The move can be seen as part of an ongoing munitions sustainment cycle rather than a standalone transfer. In February 2025, the United States had already approved a separate Israeli package that included 4,799 BLU-110A/B bomb bodies and 3,500 JDAM guidance kits for 1,000-pound bomb bodies. That earlier case showed Israel was already building or replenishing the guidance-and-warhead inventory needed to generate repeatable GBU-32-class precision strike capacity. The new emergency sale, therefore, appears aimed at maintaining volume in the warhead segment of that strike architecture during a high-tempo conflict, allowing Israel to preserve sortie generation and continue pressure on Iranian missile and air-defense networks without waiting for normal procurement timelines to catch up.

The sale says as much about wartime logistics as it does about alliance politics.
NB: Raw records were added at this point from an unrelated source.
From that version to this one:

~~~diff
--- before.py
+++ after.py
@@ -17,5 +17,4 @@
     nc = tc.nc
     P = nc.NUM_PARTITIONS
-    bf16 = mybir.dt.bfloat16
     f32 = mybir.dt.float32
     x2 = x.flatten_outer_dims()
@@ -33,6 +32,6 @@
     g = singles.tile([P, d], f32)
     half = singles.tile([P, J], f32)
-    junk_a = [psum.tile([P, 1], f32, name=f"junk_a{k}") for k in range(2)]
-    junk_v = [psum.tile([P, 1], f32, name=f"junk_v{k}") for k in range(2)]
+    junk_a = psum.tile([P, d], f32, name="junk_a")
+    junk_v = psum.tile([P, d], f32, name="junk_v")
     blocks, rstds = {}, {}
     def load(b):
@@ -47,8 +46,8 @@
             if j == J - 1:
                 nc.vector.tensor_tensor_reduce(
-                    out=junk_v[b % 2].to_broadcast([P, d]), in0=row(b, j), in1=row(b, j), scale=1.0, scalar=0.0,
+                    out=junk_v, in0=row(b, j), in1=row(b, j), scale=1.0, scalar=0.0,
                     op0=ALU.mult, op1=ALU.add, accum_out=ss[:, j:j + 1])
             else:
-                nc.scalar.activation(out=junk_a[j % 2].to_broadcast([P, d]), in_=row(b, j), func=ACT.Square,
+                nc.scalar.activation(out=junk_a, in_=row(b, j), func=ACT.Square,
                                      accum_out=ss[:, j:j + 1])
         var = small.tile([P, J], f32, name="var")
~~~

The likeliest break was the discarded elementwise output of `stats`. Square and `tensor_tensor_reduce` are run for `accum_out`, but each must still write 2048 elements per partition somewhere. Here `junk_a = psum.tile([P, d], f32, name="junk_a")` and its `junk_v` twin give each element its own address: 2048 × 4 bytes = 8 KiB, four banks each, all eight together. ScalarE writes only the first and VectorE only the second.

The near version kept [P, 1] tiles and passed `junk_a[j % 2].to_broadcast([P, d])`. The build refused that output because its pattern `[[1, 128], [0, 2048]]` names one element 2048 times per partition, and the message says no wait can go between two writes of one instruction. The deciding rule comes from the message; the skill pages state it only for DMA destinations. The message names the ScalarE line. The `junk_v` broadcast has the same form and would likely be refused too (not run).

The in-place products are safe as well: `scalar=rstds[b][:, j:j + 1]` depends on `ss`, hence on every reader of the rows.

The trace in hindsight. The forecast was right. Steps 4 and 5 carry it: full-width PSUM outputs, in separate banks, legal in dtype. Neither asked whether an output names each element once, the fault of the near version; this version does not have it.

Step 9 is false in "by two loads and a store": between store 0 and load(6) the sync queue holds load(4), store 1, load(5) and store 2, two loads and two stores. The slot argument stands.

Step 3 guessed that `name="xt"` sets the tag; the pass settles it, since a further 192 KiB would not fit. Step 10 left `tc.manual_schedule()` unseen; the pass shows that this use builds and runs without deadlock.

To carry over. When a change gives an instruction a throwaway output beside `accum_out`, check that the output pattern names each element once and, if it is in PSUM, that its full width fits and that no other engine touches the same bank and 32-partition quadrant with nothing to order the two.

Washington is not sending Israel a wonder weapon that can, by itself, solve the hardest underground target problem inside Iran. It is sending a large quantity of a proven 1,000-pound bomb body that helps keep a modern air campaign functioning at scale. For Israel, that means more options for sustained suppression of missile forces, air-defense systems, storage sites, and military infrastructure across a wide target set. For the United States, the use of emergency authority signals that munition availability is being treated as an urgent operational variable in the Iran war, while the mix of stock transfers and contractor production underscores how quickly a regional air campaign can turn industrial capacity into frontline combat power.